Yu. P. Kitaev, G. K. Budnikov

Polarographic Study of Some Benzhydrazides

(Presented by Academician A. E. Arbuzov, October 17, 1963)

Recently, in a paper by one of us and R. Kalvoda \((^1)\), it was shown that in acidic solutions with \(\mathrm{pH}<4.0\), benzamide is reduced at a dropping mercury electrode at the discharge potentials of hydrogen ions by a two-electron mechanism, with formation of benzaldehyde ammonia. Owing to its instability, the latter decomposes into benzaldehyde and benzaldehyde imine, which appear on the oscillographic curves \(dE/dt=f(E)\) as artifacts.

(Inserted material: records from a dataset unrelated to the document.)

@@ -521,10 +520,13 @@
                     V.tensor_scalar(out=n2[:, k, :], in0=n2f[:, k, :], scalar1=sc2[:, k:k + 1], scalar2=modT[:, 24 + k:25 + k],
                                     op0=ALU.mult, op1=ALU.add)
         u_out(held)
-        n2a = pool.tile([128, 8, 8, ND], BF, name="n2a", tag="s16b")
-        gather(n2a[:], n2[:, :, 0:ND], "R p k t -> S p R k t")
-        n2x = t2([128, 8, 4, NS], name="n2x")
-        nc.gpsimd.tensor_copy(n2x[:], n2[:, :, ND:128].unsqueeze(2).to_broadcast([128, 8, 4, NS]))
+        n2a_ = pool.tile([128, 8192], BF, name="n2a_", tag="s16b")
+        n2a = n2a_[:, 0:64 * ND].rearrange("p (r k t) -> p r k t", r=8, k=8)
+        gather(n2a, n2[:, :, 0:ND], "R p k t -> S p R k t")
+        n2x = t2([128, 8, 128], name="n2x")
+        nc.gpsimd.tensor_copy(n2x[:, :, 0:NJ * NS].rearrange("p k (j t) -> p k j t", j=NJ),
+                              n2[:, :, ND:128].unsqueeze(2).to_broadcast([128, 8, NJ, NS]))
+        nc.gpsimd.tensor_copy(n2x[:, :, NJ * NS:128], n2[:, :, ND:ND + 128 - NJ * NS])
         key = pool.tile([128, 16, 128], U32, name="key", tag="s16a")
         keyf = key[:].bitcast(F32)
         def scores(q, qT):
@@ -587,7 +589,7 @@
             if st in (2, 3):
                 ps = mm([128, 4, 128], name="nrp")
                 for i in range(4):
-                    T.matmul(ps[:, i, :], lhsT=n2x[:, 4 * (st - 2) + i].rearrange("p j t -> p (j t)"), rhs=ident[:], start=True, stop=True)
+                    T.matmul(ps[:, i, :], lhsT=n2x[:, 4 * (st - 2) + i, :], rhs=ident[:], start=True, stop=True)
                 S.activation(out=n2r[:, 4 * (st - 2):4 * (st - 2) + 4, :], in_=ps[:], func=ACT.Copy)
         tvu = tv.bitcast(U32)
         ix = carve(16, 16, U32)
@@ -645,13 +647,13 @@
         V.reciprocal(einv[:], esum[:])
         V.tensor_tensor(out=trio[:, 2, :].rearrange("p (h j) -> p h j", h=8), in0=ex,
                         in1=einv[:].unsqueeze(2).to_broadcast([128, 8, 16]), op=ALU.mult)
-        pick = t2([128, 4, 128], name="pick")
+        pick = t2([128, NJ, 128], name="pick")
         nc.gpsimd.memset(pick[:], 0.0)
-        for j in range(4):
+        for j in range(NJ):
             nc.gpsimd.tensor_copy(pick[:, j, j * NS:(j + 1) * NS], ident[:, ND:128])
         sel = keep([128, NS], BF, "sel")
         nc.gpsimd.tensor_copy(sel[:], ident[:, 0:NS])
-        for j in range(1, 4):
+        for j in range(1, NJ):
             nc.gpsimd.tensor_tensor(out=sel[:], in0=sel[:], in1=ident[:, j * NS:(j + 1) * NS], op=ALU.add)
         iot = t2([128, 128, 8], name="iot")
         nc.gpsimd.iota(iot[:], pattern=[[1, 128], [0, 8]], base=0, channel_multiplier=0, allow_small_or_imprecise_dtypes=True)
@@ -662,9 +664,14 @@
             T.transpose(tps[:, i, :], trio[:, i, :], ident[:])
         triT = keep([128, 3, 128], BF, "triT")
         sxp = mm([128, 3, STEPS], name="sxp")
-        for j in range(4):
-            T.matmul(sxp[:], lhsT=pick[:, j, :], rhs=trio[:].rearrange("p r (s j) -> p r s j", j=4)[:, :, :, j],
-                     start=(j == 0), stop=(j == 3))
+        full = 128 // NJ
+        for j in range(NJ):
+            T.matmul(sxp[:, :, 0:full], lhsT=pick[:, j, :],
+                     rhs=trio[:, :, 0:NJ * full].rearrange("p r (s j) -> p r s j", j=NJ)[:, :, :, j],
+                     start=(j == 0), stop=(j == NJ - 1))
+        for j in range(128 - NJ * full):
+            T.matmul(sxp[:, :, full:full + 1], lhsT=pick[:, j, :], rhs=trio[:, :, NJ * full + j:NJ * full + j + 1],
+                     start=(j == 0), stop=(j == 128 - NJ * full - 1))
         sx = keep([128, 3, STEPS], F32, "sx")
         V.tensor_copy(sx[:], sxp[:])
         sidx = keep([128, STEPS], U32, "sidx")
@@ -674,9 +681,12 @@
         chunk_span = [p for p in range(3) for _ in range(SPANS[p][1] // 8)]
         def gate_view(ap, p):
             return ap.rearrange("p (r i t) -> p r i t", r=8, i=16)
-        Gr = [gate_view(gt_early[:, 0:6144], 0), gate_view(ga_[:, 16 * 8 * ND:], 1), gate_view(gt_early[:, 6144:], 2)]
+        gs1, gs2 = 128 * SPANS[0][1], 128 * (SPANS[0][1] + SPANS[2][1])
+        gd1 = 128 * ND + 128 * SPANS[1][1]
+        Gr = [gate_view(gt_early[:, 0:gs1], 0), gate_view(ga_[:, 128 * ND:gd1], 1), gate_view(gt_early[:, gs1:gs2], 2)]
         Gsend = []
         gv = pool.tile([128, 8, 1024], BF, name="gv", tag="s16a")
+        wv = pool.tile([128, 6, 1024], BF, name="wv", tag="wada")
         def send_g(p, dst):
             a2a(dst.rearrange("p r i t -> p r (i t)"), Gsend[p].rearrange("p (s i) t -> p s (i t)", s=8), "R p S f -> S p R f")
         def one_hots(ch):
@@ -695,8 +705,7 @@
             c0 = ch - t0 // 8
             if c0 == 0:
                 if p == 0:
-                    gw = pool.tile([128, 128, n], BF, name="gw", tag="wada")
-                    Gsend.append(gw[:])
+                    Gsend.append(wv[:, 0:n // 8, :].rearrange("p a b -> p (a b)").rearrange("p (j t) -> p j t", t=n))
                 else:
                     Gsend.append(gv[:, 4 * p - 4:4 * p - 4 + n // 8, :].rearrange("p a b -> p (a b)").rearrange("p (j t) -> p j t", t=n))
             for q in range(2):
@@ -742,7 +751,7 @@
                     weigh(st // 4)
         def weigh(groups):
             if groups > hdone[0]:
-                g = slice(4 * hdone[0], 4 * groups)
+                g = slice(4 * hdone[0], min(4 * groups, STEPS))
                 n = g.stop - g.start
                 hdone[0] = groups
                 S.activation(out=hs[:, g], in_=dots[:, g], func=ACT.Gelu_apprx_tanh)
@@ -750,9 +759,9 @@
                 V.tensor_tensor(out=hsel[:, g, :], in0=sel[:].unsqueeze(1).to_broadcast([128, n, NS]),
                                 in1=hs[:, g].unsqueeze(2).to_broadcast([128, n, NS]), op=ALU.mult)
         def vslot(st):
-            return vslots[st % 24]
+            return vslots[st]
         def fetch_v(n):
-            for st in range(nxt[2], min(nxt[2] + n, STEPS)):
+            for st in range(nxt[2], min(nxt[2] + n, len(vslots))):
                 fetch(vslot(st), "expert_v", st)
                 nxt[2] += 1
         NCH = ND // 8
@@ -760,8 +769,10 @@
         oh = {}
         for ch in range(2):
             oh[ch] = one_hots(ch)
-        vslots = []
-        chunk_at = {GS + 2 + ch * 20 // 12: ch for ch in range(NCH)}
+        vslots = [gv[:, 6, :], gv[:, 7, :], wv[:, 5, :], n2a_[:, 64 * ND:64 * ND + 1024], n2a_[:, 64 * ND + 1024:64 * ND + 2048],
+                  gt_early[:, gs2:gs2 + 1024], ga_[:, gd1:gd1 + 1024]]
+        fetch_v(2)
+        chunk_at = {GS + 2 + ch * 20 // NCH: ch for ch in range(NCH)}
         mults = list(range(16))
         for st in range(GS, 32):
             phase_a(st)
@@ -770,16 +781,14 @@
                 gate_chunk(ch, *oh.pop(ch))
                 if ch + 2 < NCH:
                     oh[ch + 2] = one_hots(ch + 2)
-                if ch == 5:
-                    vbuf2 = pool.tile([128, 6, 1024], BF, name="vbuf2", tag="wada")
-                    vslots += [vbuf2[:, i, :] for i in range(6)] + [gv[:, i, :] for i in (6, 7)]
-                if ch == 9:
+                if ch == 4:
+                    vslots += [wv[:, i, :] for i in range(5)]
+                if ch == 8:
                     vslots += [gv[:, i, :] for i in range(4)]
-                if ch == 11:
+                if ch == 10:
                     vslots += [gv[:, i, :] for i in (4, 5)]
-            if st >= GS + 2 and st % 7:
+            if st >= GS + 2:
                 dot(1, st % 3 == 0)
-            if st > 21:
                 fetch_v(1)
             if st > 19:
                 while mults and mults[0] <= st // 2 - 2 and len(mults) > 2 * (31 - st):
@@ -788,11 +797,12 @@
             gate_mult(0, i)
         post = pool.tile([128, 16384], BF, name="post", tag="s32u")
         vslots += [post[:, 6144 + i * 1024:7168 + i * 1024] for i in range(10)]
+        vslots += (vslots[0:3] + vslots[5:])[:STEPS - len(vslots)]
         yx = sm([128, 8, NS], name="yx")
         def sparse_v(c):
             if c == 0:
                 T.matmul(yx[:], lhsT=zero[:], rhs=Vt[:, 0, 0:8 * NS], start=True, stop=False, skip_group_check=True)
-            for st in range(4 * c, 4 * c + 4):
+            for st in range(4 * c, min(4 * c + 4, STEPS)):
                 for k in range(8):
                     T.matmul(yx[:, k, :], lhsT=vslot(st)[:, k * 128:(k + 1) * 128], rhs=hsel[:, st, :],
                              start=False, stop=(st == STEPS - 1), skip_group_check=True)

In the present work we set forth the results of a study of the mechanism of reduction of benzhydrazide and \(n\)-nitrobenzhydrazide. Benzhydrazide on polarograms of solutions with pH 2.8–7 gives reduction waves, the limiting current of which almost merges with the background discharge current. Under these conditions, \(n\)-nitrobenzhydrazide, in addition to the waves corresponding to reduction of the nitro group, also gives a wave before the background. As can be seen from Fig. 1, which gives the polarogram of a solution of \(n\)-nitrobenzhydrazide with pH 3.47, the height of the reduction wave at negative potentials is almost two times smaller than the height of the four-electron wave of reduction of the nitro group. The height of the benzhydrazide wave is likewise almost two times smaller than the height of the four-electron wave of the nitro group. To elucidate the mechanism of the two-electron reduction of benzhydrazide, an oscillopolarographic study was carried out of its solutions with pH from 2 to 7.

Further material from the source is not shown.